(Entries taken from a collection)
-------

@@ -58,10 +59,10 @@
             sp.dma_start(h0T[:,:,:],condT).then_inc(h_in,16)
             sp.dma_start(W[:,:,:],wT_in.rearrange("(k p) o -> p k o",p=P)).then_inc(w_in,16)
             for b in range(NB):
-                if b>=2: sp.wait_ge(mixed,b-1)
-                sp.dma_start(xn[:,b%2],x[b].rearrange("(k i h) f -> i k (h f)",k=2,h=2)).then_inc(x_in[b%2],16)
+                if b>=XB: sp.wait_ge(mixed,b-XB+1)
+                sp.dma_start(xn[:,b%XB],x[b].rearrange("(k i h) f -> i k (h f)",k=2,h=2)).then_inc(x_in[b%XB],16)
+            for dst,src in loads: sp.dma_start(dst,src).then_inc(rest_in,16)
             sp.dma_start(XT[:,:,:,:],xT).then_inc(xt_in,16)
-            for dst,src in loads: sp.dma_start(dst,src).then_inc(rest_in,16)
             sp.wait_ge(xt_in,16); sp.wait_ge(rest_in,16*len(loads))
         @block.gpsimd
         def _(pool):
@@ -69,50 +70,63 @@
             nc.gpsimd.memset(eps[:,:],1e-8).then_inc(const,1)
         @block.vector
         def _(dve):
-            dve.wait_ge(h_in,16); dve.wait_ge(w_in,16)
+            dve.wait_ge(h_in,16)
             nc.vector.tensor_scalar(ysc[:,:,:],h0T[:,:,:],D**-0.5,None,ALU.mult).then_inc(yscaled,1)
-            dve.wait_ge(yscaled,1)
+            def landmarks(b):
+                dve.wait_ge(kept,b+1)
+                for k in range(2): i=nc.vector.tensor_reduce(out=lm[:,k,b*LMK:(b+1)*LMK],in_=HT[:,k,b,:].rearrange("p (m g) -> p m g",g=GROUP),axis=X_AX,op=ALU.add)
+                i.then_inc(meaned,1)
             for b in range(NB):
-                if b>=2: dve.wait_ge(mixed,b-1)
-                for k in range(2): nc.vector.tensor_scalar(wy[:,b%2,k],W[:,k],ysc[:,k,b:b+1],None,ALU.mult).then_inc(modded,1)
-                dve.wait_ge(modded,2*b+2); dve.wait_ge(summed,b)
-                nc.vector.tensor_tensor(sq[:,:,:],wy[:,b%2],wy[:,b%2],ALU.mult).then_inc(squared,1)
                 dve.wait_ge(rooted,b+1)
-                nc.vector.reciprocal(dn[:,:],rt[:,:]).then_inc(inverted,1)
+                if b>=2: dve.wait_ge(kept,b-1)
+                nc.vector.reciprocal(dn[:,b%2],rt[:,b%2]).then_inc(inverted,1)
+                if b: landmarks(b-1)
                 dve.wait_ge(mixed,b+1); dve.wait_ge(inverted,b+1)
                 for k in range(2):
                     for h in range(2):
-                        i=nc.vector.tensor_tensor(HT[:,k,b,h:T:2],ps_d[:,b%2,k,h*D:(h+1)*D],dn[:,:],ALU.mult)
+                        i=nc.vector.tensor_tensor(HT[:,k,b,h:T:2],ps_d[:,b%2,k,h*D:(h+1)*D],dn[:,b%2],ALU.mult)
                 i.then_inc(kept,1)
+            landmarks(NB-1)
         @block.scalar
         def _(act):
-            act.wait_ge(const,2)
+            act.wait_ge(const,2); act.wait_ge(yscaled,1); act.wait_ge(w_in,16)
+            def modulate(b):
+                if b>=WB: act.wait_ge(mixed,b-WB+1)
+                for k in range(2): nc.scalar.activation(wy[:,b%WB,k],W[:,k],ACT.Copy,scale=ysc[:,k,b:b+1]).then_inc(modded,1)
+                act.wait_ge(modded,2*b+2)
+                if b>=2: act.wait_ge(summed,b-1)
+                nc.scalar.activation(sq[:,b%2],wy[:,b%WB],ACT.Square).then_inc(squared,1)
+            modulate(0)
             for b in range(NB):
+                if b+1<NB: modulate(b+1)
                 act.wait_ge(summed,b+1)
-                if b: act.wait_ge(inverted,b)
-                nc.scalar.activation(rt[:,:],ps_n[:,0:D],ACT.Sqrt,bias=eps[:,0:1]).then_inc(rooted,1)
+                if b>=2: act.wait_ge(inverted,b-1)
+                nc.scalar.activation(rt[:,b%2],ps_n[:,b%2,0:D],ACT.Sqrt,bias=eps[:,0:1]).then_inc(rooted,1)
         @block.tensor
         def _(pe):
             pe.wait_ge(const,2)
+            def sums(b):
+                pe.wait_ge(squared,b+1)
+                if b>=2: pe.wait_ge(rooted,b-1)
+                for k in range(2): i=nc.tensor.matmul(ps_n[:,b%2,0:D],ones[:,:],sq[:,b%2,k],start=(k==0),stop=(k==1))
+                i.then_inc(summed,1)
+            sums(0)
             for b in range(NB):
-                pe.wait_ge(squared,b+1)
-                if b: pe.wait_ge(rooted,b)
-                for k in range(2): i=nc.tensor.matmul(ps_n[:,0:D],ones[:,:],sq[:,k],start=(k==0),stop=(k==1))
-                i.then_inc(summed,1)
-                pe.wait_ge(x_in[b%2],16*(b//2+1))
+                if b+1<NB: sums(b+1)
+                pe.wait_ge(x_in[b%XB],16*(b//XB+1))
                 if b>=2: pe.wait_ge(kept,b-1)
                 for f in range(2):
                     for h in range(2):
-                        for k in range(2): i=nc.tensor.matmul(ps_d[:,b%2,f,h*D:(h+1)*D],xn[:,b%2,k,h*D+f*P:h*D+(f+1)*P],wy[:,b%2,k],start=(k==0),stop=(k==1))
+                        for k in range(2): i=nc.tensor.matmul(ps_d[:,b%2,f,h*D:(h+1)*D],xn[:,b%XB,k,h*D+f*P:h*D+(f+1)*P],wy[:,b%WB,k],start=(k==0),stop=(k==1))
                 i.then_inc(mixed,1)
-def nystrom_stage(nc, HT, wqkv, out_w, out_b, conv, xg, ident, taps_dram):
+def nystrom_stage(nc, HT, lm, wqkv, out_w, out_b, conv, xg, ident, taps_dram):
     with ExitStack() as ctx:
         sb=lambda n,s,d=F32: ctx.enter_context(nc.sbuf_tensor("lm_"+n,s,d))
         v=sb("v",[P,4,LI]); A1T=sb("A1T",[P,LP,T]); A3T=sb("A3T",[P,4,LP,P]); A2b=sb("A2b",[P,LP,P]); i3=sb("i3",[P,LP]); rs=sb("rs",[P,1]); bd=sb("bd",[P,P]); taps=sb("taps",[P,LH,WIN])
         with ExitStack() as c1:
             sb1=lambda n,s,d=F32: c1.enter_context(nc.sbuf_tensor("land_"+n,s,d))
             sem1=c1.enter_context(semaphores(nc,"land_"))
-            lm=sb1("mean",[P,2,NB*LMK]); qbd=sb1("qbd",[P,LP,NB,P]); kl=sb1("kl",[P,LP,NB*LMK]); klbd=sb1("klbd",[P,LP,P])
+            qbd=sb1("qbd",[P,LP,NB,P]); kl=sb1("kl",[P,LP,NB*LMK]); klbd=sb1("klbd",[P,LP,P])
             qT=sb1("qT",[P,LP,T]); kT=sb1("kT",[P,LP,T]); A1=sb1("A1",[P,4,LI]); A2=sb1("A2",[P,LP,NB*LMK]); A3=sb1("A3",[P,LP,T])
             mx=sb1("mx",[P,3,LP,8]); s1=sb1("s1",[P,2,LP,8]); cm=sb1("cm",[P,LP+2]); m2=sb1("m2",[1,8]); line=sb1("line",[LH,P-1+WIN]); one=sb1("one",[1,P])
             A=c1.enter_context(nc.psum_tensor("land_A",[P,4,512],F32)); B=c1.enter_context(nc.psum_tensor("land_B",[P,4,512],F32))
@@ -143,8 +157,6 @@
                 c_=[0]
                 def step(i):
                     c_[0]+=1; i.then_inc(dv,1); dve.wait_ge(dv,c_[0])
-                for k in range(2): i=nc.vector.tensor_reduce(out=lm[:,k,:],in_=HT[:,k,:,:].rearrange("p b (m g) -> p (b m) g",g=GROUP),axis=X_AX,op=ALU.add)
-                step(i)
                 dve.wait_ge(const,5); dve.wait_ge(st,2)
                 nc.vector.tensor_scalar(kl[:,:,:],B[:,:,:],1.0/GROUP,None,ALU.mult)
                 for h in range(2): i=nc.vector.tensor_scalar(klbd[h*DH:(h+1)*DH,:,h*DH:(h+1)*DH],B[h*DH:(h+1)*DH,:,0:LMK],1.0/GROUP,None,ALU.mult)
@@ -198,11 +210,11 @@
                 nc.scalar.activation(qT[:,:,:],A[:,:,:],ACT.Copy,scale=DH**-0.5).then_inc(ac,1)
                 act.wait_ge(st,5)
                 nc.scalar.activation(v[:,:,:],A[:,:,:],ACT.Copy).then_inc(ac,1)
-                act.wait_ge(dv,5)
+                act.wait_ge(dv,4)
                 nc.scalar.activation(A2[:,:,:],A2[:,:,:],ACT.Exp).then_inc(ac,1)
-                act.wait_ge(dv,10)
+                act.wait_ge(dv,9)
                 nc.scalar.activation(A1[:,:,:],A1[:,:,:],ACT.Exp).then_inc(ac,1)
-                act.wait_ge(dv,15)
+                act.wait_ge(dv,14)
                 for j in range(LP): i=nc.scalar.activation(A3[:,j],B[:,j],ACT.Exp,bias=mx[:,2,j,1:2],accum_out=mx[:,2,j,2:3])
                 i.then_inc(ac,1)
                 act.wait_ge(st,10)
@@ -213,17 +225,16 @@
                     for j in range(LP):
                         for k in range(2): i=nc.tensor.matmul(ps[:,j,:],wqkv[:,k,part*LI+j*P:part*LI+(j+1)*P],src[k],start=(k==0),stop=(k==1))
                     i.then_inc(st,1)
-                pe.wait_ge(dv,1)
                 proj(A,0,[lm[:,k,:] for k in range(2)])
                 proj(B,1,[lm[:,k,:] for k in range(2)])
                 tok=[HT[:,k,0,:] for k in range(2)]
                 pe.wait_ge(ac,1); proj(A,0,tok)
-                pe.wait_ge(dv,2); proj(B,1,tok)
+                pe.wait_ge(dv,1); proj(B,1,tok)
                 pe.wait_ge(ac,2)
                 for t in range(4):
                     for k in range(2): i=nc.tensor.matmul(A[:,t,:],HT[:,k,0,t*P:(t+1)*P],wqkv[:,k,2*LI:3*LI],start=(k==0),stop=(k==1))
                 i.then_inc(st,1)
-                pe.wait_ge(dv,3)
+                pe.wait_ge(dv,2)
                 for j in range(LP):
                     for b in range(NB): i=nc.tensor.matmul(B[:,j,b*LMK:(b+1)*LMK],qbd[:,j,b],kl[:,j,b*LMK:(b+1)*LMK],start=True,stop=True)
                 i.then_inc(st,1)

-------

• **Goal of the exercise**: From the records above, retype only the lines starting at the line that contains "i.then_inc(kept,1)" and ending at the line that contains "if b>=WB: act.wait_ge(mixed,b-WB+1)", both included.

• **Written solution**:
                 i.then_inc(kept,1)
+            landmarks(NB-1)
         @block.scalar
         def _(act):
-            act.wait_ge(const,2)
+            act.wait_ge(const,2); act.wait_ge(yscaled,1); act.wait_ge(w_in,16)
+            def modulate(b):
+                if b>=WB: act.wait_ge(mixed,b-WB+1)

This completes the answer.